そんな中、相手が賊であれば対処も出来るが、他に手練れた者がいればそうもいかない。
『・・・さて・・剣で戦うか?いや、後ろの遠雷を置いては行けない。彼は気功が使えるが目が見えないんだ』
あらゆる感情が湧きあがっては消えていく一方で、背後に立つ遠雷もまた、困惑の色を隠せない様子で首を傾げている。
「・・・ひっ!」
「ゆっ!」
「・・・ゆ?」
悲鳴が混ざるその声に、昂遠と遠雷の唇が同時に尖った。
「ゆうれぇぇええええええ!」
「ぎいゃぁぁあああああああ!」
「ひっ!ひぃぃいいいいいいいい」
「・・・ゆう・・れい・・・?」
「きっ!殭屍 だ!殭屍 がでたぁあああああああああああ!」
先程までの緊迫した空気は何処へやら、賊の誰かが発したその声に、たちまち周囲は阿鼻叫喚の地獄絵図となってしまった。
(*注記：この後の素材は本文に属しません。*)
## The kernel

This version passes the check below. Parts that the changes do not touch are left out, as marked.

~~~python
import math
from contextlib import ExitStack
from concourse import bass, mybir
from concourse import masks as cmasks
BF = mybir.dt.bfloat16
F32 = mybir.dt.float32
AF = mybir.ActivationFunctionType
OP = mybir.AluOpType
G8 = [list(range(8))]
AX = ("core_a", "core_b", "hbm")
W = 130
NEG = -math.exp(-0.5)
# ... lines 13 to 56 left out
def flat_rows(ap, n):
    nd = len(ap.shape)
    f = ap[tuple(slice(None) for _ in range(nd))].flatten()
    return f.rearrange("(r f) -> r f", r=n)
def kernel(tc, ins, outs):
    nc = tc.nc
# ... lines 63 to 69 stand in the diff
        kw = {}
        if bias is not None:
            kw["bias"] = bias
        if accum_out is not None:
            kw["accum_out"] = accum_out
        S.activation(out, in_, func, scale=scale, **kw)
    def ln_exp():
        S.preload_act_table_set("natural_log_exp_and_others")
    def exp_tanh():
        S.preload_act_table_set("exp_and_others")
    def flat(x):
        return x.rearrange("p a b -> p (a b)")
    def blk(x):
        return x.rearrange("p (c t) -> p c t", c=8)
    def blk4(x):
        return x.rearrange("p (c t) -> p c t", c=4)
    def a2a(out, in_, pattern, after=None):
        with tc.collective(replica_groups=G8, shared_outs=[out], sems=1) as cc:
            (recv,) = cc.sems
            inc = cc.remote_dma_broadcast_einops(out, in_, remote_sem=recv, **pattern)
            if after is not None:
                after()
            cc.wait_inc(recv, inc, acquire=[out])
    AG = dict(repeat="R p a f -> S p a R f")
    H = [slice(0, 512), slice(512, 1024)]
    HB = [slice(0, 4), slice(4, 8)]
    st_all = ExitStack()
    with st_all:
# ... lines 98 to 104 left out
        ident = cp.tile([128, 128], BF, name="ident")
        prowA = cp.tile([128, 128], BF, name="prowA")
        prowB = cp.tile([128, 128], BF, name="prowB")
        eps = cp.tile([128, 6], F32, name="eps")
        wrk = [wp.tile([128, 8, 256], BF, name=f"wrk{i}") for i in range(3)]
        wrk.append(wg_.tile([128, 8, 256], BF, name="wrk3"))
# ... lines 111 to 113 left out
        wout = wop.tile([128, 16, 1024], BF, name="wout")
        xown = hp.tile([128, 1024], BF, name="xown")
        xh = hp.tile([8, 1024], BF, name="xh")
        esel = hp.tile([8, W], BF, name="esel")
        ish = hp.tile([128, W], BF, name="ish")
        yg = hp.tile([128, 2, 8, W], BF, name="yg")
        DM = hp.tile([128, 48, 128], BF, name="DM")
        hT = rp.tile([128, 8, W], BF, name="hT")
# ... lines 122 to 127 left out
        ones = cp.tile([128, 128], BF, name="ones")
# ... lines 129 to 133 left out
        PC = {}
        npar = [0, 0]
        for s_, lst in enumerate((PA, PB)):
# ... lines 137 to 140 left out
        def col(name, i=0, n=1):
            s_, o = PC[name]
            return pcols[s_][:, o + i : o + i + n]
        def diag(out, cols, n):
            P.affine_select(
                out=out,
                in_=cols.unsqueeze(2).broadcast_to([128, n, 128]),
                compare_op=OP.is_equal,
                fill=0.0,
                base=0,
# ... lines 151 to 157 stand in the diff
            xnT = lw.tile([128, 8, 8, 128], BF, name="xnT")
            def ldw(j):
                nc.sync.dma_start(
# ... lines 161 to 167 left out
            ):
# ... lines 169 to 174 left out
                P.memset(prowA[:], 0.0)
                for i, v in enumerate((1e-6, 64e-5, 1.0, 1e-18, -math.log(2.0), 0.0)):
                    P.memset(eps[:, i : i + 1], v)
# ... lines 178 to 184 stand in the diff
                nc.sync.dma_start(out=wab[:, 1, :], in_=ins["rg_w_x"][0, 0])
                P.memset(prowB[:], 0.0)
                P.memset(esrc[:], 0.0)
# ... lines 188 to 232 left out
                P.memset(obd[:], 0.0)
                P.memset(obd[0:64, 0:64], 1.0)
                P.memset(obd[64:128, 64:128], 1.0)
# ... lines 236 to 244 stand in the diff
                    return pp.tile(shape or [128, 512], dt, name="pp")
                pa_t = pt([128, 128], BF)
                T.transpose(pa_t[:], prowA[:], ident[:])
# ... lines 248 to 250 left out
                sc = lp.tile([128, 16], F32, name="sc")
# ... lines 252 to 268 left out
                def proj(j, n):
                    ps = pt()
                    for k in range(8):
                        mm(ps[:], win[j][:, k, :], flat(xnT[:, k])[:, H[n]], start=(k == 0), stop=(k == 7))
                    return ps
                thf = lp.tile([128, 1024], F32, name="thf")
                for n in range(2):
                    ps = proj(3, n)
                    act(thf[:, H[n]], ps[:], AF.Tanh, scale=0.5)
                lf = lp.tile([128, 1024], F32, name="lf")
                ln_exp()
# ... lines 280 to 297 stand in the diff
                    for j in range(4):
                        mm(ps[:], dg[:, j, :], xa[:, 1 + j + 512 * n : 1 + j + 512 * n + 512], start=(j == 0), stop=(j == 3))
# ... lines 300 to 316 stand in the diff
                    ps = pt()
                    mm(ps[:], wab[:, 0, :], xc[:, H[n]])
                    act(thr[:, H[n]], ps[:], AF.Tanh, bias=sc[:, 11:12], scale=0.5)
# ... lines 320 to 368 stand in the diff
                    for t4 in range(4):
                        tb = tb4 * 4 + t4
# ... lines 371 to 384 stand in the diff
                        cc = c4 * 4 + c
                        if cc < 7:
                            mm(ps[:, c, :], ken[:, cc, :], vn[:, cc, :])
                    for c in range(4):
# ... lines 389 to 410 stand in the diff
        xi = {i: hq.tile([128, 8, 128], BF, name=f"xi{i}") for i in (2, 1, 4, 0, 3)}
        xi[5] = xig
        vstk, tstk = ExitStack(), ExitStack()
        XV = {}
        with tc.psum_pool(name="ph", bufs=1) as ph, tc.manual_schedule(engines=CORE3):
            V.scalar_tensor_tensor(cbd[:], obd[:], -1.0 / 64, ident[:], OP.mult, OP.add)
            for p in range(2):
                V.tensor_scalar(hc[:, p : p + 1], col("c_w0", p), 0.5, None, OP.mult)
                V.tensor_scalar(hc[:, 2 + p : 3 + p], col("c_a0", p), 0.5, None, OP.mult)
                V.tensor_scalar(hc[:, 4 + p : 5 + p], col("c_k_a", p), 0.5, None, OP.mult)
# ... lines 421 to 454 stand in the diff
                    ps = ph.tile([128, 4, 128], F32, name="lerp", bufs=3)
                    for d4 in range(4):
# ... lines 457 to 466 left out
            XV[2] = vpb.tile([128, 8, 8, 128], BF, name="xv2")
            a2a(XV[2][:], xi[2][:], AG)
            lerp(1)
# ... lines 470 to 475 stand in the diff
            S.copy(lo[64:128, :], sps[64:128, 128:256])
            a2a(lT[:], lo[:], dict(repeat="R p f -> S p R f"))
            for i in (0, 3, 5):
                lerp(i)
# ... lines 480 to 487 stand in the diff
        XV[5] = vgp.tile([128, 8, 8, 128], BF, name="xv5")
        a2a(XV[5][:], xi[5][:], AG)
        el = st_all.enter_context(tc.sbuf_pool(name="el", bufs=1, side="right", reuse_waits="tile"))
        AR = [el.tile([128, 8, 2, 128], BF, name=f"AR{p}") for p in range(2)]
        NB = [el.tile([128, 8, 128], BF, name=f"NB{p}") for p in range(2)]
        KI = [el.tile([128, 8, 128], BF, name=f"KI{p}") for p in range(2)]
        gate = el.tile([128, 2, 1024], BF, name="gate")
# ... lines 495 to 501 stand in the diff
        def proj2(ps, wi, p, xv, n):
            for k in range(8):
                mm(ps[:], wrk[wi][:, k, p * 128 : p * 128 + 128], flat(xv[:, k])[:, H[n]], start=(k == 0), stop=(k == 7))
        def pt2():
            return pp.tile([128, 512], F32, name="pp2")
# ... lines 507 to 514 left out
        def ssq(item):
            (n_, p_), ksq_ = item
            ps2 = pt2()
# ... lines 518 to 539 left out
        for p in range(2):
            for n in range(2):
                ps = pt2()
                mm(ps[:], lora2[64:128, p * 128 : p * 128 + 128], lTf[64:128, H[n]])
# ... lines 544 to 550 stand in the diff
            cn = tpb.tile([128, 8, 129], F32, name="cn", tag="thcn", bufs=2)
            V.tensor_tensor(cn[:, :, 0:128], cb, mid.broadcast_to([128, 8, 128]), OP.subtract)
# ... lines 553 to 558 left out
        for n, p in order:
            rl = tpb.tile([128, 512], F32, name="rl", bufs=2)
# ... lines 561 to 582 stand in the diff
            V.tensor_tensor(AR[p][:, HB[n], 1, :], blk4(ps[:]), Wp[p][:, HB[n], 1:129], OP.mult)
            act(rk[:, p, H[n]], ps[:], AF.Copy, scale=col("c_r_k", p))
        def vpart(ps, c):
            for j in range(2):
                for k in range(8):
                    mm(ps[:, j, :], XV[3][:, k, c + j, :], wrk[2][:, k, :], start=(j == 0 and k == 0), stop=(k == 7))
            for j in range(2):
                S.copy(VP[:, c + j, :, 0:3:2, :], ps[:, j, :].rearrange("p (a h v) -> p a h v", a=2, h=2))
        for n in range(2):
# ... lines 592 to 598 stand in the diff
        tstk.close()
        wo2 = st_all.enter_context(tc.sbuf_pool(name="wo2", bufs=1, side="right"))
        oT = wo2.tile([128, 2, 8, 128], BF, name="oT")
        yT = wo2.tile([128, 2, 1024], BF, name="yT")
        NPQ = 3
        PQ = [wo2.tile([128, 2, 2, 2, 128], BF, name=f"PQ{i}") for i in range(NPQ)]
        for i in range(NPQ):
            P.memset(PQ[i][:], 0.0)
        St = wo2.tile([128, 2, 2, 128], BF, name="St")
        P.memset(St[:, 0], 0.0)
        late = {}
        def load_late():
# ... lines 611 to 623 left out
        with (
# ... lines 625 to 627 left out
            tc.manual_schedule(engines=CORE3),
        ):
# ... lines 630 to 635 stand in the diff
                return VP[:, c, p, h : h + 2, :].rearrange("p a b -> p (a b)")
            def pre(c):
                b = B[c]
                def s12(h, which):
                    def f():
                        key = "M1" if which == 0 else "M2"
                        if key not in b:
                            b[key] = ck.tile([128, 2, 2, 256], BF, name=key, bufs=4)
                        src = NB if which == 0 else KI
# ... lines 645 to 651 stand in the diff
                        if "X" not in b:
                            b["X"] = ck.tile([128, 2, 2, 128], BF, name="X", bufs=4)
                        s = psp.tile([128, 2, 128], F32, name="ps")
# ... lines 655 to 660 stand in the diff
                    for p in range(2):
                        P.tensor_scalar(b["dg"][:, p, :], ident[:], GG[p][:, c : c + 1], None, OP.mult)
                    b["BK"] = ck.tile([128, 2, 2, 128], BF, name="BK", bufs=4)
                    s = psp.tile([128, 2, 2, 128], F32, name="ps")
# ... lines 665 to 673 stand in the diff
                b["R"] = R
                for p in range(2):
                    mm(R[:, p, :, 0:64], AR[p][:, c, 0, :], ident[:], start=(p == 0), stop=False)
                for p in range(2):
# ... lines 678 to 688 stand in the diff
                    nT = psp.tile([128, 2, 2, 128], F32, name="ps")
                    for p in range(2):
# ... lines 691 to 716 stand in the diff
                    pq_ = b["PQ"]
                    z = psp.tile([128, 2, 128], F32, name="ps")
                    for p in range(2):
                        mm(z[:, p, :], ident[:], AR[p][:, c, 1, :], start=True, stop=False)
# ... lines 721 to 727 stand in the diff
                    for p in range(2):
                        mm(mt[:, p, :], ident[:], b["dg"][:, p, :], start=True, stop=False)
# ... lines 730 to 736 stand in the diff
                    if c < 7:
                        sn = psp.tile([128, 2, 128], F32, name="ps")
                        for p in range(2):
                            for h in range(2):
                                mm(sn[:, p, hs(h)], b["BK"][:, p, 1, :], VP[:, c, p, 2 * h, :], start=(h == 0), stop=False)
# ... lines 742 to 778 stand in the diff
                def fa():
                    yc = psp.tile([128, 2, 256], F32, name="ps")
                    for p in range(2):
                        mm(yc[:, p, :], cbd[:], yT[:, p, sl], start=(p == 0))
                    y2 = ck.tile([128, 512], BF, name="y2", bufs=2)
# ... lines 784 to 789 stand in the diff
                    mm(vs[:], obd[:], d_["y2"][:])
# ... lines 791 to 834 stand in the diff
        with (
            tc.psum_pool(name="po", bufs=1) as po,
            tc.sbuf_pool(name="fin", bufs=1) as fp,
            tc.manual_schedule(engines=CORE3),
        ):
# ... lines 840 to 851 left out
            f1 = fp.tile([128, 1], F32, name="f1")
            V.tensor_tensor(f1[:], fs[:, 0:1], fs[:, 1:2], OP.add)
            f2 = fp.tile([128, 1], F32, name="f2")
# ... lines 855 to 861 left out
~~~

闇の中を右往左往しながら逃げている為、時折何処からか
「いてっ」
「うぶっ」
とぶつかり合う音が聞こえてくる。
最初、その声を聞きながら首を傾げていた昂遠であったが、何かに気付いたように後ろに立つ遠雷を見た。
『確かにこれは・・』
改めて彼の姿を見た瞬間『ははぁなるほど』と、彼は心の中で何度も呟いてしまった。
頭から靴の先まで真っ白なその出で立ちは、何処から見ても立派な雪だるまだ。
それだけではなく、よくよく見てみれば、ぼんやりと青白い光まで放っているではないか。
確かにこれは幽霊だと言われても反論のしようがないその姿に吹き出しそうになった昂遠は、一度呼吸を整えると
「今が好機だ!ここを突破する!ちょうどいい!先に行けっ!」
と、笑いを噛み殺しながら手綱を引いた。
「おっお前!覚えておけよ!」
ぐふっぐふっと肩を震わせる昂遠とは対照的に、理由が分かった遠雷の頭からは勢いよく湯気が噴き出している。真っ赤に染まり、ふうふうと息を吐きながら唇をギリギリと噛みしめるその形相を見ているだけで、誰もが両手を挙げて逃げ出してしまいそうな勢いだ。
賊は変わらずギャアギャアと声を上げながら逃げ惑っている。